Terrible day — between an unfamiliar system, the unshelving of the remains of half a changelist and a whole lot of carelessness, I made a lot of mistakes and got to do a lot of full recompiles. A day to learn from.
So before I summarize that disaster, I’ll start with a could of other bugs.
Unexpected use of class
A couple of days ago, I checked in some changes to a class whereby one of its member classes could dynamically accrue allocations during its lifespan — it keeps track of certain memory allocations to reduce the number of allocations needed during its lifespan.
I subsequently added a Destroy() method for that member so that it could be cleaned up properly at the end of its life, expecting that the member would be correctly initialized so that Destroy() would Do The Right Thing.
One crash callstack later…
There exists two ways to create objects of the class type. One — used to construct objects in a particular family — will perform the correct initialization. The other — a more general construction path used to construct a wide variety of other more-or-less-related object types — will not correctly initialize this member type.
I was of the understanding that, for various architectural reasons, nothing would attempt to construct an object of this type via the more general approach. It should be no surprise that I was wrong.
I am of the opinion that anyone using the “general” construction path is Doing Something Wrong, and so I think it will be appropriate to add an assert to catch this kind of thing [a little awkwardly] in future. I do need confirmation from from other users of this system that we agree that what has happened here is undesired/unexpected, and that it can be assumed to be Wrong in future.

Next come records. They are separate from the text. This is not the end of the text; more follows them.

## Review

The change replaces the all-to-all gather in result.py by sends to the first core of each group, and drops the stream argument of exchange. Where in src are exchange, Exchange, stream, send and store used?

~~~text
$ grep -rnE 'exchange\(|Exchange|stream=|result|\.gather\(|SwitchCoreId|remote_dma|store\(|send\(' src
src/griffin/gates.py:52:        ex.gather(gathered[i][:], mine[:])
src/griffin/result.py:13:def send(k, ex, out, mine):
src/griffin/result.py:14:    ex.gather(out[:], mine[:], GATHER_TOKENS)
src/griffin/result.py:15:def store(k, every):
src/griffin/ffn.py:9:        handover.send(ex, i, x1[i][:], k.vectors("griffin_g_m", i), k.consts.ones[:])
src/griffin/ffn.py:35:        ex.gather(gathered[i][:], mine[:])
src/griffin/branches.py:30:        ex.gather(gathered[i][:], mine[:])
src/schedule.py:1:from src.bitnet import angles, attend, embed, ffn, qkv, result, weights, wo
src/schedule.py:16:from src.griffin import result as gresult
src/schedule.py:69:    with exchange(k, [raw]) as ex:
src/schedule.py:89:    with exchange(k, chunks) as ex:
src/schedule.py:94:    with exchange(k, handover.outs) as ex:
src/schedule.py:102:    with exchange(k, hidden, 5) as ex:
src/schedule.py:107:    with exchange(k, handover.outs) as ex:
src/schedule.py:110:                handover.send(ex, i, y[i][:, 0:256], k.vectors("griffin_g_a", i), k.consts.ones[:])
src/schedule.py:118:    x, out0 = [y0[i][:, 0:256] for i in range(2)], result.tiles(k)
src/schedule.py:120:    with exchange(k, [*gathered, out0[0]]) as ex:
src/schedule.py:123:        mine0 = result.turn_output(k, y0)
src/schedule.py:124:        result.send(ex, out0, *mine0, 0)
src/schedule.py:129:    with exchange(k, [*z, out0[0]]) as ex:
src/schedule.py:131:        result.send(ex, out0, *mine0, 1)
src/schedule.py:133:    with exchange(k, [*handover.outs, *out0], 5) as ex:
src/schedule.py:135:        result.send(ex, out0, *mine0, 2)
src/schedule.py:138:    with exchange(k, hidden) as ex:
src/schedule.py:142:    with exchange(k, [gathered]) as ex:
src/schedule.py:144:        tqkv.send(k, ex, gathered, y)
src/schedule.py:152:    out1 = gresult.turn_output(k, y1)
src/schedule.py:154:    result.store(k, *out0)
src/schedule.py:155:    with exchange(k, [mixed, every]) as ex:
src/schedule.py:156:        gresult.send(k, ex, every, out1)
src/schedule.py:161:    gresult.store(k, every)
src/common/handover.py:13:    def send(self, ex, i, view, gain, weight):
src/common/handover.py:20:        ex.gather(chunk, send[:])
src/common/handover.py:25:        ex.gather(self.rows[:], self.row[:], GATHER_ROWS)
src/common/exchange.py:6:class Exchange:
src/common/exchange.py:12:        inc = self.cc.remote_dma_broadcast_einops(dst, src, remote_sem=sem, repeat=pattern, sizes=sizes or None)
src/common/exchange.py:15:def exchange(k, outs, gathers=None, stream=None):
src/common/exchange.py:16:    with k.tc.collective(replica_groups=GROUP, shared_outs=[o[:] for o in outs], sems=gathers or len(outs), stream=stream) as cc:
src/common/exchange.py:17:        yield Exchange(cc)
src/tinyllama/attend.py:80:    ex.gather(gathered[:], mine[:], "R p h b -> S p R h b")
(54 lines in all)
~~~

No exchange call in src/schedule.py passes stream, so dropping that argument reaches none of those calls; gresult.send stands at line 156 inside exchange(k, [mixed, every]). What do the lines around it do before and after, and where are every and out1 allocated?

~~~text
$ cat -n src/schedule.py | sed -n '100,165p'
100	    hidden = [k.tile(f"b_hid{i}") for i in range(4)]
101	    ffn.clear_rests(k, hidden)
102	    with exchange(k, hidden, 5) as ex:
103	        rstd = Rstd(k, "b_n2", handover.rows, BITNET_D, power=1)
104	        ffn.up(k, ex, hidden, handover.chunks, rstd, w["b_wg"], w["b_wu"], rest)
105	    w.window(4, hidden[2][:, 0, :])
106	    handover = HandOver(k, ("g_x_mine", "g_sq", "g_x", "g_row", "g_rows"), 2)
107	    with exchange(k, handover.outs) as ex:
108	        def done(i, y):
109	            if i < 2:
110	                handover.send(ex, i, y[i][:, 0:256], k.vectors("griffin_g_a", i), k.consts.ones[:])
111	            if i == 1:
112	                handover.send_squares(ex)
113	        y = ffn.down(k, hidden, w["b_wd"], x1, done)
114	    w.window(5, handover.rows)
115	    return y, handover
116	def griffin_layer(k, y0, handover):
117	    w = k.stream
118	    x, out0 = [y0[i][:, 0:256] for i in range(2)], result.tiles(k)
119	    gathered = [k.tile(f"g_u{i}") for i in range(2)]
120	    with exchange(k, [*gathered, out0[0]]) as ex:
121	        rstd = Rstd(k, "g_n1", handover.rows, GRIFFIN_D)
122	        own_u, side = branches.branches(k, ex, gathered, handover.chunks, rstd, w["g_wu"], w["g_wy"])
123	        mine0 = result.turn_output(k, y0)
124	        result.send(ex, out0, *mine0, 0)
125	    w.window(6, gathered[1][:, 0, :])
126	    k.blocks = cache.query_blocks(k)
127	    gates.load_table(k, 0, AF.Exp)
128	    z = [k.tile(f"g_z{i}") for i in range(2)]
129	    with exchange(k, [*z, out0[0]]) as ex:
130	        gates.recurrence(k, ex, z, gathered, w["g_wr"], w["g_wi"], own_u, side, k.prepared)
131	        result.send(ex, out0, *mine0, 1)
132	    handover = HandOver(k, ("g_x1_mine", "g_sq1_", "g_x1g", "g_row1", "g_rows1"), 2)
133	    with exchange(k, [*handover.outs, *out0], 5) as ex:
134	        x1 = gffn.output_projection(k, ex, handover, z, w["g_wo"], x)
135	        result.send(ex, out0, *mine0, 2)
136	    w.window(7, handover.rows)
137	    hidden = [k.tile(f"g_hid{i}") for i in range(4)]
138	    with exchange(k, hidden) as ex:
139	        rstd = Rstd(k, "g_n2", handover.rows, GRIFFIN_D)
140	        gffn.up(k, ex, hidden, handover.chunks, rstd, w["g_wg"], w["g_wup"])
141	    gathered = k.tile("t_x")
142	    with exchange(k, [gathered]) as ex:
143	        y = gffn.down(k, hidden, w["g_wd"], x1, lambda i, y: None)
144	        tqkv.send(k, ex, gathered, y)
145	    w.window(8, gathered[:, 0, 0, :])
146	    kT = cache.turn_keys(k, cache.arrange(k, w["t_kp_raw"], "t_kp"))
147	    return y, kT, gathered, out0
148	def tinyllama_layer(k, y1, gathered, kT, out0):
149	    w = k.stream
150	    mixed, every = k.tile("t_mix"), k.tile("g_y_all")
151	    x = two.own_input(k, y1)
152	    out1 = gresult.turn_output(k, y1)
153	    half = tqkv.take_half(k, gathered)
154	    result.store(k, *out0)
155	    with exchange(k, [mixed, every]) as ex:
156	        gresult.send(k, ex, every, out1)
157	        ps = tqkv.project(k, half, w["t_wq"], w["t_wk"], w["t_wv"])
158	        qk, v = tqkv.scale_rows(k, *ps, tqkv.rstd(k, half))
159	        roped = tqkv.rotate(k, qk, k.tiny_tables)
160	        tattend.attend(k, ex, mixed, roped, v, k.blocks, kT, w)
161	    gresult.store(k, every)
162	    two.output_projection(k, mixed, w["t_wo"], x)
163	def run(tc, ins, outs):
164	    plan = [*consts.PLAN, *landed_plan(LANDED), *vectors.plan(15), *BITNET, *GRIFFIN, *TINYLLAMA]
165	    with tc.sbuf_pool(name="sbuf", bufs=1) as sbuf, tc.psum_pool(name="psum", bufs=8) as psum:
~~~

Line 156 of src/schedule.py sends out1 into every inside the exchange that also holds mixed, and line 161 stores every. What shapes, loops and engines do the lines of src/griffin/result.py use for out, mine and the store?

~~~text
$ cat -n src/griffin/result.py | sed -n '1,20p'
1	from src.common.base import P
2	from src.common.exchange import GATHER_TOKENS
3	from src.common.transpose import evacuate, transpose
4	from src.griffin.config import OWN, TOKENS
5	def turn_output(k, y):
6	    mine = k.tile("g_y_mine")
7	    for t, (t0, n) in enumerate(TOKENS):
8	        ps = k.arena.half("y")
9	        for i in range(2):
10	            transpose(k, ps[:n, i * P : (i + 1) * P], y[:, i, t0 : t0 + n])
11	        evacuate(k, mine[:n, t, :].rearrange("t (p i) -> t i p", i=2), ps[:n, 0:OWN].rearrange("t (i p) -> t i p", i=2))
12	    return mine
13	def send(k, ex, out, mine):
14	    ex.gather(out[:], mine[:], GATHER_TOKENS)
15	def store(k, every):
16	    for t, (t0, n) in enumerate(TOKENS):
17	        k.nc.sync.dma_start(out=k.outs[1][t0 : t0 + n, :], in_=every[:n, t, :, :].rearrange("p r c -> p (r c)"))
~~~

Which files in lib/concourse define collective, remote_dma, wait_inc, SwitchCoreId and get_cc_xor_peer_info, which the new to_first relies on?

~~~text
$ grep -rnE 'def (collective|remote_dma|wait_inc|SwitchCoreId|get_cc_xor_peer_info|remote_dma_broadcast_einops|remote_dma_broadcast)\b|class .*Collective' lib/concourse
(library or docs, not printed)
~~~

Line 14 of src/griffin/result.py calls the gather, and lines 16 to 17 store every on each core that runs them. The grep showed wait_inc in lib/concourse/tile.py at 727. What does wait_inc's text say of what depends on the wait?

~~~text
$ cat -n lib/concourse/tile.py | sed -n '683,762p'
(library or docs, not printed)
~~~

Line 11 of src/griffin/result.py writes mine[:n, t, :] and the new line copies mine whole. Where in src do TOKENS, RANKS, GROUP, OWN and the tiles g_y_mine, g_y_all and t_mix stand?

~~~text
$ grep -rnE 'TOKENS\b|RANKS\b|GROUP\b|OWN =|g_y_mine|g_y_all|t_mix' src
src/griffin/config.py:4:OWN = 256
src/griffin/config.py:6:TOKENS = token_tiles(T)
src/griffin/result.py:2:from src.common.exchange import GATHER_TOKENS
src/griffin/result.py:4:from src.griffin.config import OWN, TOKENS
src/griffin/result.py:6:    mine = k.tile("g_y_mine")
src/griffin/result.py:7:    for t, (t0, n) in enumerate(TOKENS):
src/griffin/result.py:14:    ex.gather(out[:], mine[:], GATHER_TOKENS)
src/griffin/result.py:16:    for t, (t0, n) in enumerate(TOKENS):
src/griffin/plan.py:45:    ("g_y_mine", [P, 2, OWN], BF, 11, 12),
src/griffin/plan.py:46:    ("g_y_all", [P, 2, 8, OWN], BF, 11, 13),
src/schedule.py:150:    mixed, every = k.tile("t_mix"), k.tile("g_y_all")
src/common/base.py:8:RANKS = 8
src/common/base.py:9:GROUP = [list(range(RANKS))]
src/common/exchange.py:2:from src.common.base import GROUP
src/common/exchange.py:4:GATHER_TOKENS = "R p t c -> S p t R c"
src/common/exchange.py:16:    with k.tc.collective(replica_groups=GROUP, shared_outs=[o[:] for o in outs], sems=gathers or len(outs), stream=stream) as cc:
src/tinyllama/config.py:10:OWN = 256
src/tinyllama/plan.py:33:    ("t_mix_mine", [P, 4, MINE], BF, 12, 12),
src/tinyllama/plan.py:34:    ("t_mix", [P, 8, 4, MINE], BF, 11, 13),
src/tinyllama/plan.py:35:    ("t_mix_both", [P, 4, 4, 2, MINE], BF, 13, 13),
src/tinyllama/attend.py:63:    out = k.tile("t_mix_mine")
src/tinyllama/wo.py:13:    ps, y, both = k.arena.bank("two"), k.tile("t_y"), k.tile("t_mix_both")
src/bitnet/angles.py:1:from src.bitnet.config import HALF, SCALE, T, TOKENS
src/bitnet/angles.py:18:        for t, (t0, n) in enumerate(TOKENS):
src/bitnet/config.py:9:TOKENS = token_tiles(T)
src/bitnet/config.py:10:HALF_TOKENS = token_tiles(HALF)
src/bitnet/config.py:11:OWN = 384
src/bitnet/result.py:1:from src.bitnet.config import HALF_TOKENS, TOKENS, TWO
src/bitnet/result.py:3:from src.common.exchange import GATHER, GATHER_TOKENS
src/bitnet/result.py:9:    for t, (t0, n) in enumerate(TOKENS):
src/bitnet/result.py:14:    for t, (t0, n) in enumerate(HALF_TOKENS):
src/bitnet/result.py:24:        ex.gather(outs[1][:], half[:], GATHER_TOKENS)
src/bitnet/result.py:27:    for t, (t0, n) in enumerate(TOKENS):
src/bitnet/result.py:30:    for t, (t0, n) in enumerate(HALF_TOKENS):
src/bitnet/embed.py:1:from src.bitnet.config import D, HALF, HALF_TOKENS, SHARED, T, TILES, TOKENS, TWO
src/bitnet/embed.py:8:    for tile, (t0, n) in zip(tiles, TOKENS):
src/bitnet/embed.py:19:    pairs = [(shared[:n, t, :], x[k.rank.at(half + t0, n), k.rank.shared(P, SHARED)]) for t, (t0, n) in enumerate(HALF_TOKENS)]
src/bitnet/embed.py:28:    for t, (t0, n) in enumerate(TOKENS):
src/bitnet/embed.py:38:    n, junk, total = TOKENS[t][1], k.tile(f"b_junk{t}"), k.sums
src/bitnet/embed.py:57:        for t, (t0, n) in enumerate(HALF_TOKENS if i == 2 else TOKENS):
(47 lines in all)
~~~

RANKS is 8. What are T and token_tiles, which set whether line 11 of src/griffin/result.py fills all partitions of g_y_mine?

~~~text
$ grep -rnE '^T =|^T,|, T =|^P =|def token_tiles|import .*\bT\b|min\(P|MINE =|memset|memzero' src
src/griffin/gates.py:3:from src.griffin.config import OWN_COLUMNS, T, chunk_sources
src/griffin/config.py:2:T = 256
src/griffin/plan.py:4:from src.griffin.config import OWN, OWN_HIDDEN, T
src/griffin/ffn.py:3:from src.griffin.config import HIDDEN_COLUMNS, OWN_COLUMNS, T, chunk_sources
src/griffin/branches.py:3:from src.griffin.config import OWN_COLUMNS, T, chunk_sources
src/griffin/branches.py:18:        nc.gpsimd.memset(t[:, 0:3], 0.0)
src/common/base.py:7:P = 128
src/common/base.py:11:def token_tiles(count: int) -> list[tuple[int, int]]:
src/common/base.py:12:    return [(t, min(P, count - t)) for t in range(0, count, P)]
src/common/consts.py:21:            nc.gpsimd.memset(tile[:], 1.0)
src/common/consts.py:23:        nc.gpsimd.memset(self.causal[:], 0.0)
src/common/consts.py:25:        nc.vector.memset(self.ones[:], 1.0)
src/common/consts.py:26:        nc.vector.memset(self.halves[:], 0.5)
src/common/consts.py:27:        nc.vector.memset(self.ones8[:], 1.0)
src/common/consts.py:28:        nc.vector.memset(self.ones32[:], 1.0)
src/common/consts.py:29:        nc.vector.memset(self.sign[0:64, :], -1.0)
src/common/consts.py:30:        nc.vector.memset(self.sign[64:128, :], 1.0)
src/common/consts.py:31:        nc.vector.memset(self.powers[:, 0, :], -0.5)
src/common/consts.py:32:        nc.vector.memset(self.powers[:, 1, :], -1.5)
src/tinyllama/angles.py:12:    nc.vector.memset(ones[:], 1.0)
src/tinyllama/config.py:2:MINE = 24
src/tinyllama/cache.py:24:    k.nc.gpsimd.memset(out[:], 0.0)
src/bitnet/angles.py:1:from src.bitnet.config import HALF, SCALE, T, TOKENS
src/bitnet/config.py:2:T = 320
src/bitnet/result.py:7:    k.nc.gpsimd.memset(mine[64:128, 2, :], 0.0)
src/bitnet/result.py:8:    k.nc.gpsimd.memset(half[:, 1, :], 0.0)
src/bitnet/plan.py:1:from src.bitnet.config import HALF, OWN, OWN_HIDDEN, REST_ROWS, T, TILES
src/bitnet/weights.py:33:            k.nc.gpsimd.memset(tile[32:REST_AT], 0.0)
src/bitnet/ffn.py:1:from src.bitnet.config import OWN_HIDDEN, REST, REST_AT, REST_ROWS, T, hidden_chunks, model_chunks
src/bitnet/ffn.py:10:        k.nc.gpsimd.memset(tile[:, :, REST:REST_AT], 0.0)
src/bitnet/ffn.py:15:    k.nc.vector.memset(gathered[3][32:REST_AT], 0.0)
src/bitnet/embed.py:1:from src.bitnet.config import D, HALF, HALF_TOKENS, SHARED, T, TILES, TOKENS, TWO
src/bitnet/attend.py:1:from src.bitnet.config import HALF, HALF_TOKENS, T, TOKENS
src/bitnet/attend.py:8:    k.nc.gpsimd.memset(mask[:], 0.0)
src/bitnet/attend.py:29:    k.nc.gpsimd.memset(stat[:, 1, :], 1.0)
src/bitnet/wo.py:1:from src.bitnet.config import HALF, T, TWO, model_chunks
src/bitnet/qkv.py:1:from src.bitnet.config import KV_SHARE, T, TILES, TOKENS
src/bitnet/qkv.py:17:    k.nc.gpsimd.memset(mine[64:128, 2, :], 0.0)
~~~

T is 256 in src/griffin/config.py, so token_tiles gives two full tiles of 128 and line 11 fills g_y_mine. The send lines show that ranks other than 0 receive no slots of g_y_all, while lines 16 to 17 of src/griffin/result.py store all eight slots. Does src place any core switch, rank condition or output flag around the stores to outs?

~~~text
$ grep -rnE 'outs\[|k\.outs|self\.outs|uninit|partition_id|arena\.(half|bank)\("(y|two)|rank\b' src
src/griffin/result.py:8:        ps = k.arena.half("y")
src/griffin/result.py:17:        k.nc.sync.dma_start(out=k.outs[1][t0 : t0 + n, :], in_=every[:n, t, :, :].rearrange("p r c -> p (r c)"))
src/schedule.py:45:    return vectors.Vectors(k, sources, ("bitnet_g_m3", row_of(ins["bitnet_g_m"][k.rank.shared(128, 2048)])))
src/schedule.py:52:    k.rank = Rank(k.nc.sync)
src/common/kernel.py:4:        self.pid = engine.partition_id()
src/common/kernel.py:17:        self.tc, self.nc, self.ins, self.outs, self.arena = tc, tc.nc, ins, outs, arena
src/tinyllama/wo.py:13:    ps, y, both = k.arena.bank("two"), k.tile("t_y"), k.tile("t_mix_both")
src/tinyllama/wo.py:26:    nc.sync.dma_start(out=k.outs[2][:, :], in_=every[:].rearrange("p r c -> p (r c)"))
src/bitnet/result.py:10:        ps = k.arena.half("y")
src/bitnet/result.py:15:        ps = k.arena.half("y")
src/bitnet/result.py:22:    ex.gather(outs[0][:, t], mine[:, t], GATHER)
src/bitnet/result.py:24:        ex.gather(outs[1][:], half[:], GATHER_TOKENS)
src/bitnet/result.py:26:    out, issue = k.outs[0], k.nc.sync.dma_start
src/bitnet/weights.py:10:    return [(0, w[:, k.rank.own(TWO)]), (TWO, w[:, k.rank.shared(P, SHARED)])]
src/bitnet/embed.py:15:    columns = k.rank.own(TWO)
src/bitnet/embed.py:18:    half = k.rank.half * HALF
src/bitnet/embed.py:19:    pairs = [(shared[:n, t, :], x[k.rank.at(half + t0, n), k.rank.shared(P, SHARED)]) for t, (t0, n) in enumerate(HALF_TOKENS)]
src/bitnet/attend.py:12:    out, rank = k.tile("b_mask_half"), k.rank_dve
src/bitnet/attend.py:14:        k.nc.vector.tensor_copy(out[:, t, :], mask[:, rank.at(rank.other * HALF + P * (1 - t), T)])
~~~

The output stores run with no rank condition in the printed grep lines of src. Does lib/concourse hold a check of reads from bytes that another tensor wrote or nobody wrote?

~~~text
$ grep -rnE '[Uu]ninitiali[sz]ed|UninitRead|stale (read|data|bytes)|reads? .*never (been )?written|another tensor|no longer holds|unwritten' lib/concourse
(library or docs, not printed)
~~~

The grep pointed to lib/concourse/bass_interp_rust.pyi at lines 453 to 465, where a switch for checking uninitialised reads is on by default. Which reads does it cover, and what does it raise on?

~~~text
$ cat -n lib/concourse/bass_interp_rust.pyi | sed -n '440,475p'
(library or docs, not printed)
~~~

The “general” construction path is used to dynamically construct object based on class data passed into the program. It is likely possible to prevent this kind of “bad” data from entering the program by more strongly protecting it at the data-construction stage, rather than trying to prevent it at runtime. I’m not sure what protection is in place presently and need to investigate that.

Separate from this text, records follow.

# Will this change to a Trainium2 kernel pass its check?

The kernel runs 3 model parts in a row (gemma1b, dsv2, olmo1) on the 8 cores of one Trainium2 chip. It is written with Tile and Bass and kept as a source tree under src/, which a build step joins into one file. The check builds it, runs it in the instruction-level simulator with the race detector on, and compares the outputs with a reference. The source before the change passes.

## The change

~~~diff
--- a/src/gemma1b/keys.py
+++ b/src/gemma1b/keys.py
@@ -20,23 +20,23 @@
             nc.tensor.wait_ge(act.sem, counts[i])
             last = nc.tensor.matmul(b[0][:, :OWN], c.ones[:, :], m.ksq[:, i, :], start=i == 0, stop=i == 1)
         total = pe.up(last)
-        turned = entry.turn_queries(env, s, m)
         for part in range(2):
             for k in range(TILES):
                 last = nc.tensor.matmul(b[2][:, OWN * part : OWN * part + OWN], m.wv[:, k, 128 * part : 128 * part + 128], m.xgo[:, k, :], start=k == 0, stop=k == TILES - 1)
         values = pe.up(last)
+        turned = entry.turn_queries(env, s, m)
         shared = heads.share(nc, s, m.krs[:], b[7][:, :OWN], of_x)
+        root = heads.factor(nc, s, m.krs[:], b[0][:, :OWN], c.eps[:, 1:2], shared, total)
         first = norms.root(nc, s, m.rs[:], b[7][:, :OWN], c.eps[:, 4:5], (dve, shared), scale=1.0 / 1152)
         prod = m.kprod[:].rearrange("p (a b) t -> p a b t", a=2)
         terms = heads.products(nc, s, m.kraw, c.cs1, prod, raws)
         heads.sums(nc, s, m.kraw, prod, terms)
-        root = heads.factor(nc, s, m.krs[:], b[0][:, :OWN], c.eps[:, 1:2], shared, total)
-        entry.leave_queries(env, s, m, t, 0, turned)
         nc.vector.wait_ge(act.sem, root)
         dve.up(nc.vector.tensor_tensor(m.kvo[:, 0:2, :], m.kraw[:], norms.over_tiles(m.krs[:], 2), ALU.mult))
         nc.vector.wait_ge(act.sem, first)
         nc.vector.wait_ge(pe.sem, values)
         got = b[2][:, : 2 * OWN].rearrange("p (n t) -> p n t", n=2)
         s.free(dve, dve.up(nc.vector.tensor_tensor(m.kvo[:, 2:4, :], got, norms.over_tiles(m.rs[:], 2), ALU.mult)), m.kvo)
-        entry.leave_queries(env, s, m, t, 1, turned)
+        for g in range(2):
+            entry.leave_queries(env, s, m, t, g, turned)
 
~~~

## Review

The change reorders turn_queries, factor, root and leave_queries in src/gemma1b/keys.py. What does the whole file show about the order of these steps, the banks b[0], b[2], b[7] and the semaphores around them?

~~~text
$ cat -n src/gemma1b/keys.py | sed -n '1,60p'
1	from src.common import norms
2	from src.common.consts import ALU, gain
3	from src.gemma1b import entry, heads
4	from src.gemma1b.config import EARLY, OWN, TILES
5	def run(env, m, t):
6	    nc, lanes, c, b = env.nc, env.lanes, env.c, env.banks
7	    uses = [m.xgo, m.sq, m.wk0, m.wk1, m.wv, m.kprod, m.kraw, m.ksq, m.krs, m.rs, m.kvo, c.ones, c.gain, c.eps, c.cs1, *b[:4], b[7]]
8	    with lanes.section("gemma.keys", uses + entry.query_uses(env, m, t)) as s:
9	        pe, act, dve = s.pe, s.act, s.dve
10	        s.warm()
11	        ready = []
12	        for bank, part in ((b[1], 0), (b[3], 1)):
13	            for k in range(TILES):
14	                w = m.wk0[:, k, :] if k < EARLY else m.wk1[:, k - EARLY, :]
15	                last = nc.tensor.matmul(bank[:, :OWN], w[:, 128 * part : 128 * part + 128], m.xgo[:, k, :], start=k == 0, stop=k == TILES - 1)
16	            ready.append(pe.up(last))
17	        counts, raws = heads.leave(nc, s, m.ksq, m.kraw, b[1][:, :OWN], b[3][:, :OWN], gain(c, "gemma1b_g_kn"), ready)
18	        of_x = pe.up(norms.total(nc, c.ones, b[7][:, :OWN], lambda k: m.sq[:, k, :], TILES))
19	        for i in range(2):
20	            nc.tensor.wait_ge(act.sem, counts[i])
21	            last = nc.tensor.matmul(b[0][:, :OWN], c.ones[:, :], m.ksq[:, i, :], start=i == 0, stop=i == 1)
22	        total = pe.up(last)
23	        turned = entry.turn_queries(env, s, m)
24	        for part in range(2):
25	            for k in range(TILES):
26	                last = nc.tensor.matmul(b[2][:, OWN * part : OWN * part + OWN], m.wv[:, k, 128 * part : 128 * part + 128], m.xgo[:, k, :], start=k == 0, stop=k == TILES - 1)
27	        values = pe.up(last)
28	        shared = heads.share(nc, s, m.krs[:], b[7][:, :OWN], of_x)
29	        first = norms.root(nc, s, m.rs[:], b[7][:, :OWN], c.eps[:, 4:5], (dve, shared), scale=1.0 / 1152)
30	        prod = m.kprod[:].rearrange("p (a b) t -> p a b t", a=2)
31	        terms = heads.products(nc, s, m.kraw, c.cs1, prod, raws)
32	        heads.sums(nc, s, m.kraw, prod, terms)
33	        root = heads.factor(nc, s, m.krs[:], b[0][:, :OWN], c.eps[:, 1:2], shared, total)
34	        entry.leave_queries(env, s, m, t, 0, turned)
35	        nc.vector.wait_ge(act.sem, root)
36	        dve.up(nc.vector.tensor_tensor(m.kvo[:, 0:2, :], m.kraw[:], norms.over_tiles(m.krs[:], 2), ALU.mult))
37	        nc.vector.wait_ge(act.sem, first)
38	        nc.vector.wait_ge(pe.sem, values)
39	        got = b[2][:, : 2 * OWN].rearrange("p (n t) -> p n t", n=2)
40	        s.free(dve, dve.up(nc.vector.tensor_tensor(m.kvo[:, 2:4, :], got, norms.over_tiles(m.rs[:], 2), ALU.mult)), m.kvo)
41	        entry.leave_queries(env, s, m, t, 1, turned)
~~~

The absolute minimum fix is to prevent this code from crashing should it get the wrong/unexpected data…
One of the issues leading to this problem is that the type being used here derives from a common base class. This does offer a great deal of convenience in practice within this codebase, but it also leads to this kind of complexity (source of bugs) where Bar isMostlyButNotAlwaysA Foo.
Hard-coded array size, no checking
This one arrived as a crash callstack in some code I had a lot to do with a while back, that had remained largely nearly touched for a number of months. The code is heavily optimized and is reasonably complex — and quite awkward to modify. As a result, having to locate and fix bugs in this code is a somewhat daunting task, not least because of how much use it has received (every frame…), and has been running without problems for a long time.
Fortunately (HAHAHAHA), it seems the problem was really quite simple: this code uses some fixed-size static arrays for storage of intermediate data. At no point is there a check that the data being processed does not exceed the size of these arrays. As is the way of these things, the size of the data being processed has grown over time, resulting in a silent writing past the end of one of these arrays. Crashilarity ensues.
Fix: increase the size of the arrays, add an assert to make sure we have enough space.
(Removed the comment on one of the arrays asking why it was so small in the first place :\ )
- Double-init of system — whereas yesterday I was failing to init the system I was working with, today I managed to call the init function twice. Added a flag and check to detect this.
- Double-shutdown of system — Later on in the day (after I’d got past most of my other bugs), I discovered I was calling the shutdown function for the system twice, in exactly the same way as I’d been double-calling the init function. I should have checked for this when I fixed the double-init bug (where there’s smoke…)
- Failure to flush — started writing a prefix token to a buffer with an incorrect initialization order. Data didn’t get flushed, record of memory blocks was confused, things failed.
- Need to reset state after flush — once the buffer is flushed to disk, reset all the variables that tracked the un-flushed state.
- Flush [too] early and flush [too] often — put calls to various Flush() methods from a range of class destructors. Got a little carried away. Let it mellow.
- Calling functions on the right objects — sometimes it’s nice to be able to construct things from other things, and to be able to rely on object lifetimes to encode certain behaviors. Even so, it will usually matter which object’s method gets called…
- Case matters. Sometimes. — When interacting with an external unfamiliar system, it’s worth making sure you know whether it is case sensitive. In this instance, it was, and I wasn’t. I worked this out almost by accident, which is regrettable.
Post-disaster-mortem: working through this code was highly reactive — I spent far too little time reading the code and working out what it was/should be doing, and far too much compiling, running the app, eyeballing output, manually feeding it into the next system, and trying to work out what I’d done wrong each time. I have no doubt that manually tracing through [a relatively small amount of] code, and validating its function up front would have saved me a lot of time.
Note to self: know when you’ve fallen into the reactive compile/test/modify cycle and step back to look at the bigger picture.